Anyway, I suppose I ought to make my predictions for Season 8:
  • Beric Dondarion and Tormund will have survived to at least get an onscreen death.
  • Jon and Dany will have a huge bust-up when his heritage is revealed and she starts seeing him as a rival.
  • Sansa will give Jon an earful for sleeping with Dany. Jon will look like a kicked puppy.
  • Cersei's surprise forces will be intercepted by Theon, whom I suspect will give his life to save Yara.
  • Jon will ride Rhaegal at some point, possibly in desperate, mortal combat against the Night King. I'm not convinced that Rhaegal will do well out of this.
  • Alternatively, Jon will wrest control of Viserion, destroy the Night King and become a White Walker himself in the process.
  • Bran will continue to be omniscient, and yet kind of useless.

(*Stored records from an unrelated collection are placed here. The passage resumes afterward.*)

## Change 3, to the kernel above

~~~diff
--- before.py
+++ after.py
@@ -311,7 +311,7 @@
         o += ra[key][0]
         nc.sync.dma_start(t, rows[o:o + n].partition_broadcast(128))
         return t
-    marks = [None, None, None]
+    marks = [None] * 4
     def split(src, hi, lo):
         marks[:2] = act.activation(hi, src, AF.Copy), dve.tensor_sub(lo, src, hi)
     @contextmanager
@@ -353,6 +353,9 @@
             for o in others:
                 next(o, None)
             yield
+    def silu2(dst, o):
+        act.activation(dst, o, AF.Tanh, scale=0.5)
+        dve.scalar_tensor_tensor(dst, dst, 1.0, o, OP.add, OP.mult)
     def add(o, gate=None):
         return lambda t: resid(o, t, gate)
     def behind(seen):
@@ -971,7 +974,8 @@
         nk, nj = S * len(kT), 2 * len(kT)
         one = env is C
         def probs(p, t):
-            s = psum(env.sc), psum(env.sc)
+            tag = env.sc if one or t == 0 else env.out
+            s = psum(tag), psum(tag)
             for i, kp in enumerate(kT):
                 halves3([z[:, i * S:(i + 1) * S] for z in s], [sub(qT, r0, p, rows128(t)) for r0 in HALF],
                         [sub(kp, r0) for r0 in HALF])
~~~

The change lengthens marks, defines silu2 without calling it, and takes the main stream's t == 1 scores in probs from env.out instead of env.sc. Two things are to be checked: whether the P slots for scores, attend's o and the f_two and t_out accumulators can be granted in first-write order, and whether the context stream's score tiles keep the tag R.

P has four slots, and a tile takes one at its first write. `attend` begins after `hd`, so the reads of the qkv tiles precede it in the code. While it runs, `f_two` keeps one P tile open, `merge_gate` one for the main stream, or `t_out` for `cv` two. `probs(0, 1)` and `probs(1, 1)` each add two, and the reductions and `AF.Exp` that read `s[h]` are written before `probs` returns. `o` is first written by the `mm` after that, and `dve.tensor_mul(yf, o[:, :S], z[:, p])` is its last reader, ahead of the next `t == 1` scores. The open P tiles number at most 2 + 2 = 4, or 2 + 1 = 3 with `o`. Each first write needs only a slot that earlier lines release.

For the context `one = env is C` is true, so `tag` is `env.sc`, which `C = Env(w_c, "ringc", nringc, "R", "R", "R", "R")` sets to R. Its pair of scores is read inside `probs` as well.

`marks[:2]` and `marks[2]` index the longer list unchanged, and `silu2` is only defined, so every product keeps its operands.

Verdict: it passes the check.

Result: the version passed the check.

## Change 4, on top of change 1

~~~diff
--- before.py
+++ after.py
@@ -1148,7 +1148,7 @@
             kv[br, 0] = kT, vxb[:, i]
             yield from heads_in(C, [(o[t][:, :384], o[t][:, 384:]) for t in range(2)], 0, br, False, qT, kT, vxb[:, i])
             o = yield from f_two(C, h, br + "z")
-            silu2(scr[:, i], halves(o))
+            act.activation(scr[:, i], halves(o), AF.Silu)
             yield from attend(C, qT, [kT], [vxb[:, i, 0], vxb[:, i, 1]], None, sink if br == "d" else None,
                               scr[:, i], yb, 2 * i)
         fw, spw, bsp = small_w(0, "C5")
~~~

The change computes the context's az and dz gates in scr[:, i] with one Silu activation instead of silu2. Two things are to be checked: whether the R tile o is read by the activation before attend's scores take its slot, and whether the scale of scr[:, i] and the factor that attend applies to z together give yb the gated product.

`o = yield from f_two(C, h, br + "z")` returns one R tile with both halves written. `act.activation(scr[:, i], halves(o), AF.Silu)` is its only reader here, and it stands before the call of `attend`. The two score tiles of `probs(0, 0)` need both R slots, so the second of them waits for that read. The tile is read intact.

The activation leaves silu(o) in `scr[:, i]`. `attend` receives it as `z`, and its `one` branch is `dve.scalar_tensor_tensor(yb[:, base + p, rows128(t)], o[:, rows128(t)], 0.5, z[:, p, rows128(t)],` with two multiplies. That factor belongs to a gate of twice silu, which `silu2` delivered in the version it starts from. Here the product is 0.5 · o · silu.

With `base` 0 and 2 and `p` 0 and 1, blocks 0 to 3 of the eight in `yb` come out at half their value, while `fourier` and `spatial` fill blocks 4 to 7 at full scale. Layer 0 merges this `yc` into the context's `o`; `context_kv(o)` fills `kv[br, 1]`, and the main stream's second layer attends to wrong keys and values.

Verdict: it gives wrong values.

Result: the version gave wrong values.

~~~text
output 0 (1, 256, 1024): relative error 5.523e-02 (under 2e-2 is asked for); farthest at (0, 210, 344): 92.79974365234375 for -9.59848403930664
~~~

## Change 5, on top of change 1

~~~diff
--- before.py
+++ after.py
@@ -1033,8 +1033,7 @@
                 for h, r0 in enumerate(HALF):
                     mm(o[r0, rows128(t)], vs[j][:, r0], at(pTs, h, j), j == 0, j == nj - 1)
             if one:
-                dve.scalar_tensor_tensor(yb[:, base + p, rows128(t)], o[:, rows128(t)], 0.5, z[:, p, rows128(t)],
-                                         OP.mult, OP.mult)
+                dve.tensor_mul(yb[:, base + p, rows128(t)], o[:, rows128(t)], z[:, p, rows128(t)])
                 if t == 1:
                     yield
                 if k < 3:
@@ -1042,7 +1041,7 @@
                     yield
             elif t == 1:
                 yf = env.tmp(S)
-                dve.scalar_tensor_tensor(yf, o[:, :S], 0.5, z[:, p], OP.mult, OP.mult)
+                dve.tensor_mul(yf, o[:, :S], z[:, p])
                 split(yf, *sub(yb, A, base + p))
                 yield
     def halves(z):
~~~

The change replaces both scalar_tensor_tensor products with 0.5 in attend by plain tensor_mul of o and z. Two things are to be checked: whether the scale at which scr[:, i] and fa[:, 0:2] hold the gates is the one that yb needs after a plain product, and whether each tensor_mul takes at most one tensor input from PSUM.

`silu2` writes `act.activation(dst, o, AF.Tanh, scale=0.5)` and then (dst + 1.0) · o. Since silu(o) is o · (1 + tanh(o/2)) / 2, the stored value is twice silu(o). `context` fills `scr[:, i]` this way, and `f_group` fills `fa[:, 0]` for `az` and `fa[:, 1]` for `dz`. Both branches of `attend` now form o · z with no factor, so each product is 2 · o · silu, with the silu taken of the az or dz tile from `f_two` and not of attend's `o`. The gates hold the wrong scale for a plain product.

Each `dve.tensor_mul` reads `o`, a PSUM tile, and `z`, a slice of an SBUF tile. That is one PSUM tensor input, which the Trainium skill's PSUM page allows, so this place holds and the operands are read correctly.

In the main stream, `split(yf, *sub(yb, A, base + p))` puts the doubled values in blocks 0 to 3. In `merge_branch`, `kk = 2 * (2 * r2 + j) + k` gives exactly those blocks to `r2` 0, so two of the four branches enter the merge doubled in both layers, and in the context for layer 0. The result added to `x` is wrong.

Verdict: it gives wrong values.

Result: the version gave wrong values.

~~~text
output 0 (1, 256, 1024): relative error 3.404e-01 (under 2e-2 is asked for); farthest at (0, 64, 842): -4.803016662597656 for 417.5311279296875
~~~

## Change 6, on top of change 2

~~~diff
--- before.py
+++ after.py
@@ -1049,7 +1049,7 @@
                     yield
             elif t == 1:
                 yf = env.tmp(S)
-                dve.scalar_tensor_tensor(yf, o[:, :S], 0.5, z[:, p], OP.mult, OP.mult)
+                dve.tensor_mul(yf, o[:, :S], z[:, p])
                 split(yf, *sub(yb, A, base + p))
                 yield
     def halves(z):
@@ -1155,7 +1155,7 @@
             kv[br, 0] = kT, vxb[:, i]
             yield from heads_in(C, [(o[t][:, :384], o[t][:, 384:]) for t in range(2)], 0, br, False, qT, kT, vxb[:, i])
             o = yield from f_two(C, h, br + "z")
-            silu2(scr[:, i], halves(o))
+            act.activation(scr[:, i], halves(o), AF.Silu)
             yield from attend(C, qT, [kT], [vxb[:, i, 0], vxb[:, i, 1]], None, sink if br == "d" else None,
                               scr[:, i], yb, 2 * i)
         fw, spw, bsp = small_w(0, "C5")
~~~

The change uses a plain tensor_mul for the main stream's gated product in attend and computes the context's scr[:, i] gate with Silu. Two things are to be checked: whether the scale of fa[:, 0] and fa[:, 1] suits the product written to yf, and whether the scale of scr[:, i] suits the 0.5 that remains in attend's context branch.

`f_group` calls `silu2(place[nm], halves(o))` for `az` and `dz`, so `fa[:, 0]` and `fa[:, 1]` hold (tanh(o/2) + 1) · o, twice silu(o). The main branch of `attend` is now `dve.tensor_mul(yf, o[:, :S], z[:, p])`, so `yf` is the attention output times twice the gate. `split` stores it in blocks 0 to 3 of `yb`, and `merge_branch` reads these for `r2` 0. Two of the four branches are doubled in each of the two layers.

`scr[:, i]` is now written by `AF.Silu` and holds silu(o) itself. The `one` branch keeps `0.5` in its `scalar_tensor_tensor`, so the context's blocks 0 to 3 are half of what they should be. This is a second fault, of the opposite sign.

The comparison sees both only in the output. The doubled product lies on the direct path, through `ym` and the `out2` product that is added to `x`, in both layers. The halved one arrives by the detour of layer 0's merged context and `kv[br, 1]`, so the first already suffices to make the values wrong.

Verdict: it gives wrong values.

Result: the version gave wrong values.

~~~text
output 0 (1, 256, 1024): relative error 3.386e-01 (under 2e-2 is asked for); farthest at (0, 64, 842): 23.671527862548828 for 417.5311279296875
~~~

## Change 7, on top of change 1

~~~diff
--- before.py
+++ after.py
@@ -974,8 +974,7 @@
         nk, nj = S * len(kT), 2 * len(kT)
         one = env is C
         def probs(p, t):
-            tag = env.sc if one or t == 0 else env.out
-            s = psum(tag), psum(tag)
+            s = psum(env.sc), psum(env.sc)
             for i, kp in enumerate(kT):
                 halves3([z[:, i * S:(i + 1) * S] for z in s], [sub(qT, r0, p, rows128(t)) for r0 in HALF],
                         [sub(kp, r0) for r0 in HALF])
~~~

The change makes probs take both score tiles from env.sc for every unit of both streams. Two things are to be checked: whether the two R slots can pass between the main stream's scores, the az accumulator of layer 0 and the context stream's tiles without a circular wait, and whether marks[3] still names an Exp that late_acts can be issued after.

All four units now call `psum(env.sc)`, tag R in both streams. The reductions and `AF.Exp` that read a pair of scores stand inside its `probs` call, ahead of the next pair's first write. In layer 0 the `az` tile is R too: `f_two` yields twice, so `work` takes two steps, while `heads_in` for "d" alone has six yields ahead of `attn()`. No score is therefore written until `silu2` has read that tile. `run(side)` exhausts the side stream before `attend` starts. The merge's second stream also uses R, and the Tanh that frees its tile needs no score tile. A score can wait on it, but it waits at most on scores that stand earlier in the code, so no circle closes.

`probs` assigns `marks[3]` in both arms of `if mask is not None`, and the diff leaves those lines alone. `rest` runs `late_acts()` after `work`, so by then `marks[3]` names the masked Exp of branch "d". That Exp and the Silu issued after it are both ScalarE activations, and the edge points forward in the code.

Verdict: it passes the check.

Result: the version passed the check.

  • Cleganebowl was teased this episode, so it probably has to happen. Part of me hopes to see Sandor get a little religious, overcome his primal fears, and bring a flaming sword to that grudge match. I predict victory on points to the Hound and both end up dead.
  • Cersei's pregnancy will turn out to be phantom and she will go completely off the rails.
  • Qyburn will make something that murderously turns on him.
  • After a series of battles which leaves almost everyone dead, Cersei will either be assassinated by Arya or mauled to death by Nymeria.
  • Danaerys will take over what remains of the Seven Kingdoms, move her capital to Dragonstone and attempt to institute a more fair system of government.
  • Dorn will either go independent or be colonised by the Dothraki, leading to a horrible apartheid system.
  • Sansa will become the Queen in the North.
  • Jon will become the immortal King in the Really North.
  • Bronn will get his castle; he might even live to enjoy it.
  • In ten years' time we'll get a follow-up series called The Westeros Wing, in which Tyrion walks and talks a lot while trying to wrangle the mad idea of Westerosi democracy, while dealing with sanctions against the Dothraki because of their systemic abuse of ethnic Dornish, and the complex arrangements needed to adequately climate control the Really Northern embassy.
  • Either that or Direwolves will inherit Westeros.
Right or wrong, I'll see you all for Season 8 next year (or in 2019,) to find out.

(1) Wow; that's a miserable image to start out with.
(2) Seriously, the Dornish didn't murder Mircela because Tywin's death left you vulnerable, they did it because your family routinely employed an enforcer who was barely less than a monster before he was the undead and because your scheming has always been more vicious than well-thought-out. And because the Dorn plot went a bit cray-cray.
(3) A moment which would only be more satisfying if he'd given Gilly props for catching the annulment, but I guess she was just reading aloud to give the audience a head's up.
(4) Yes, I have issues with this style of analysis.
(5) Or a problem, perhaps.

(6) Or a subset of the larger body, at least.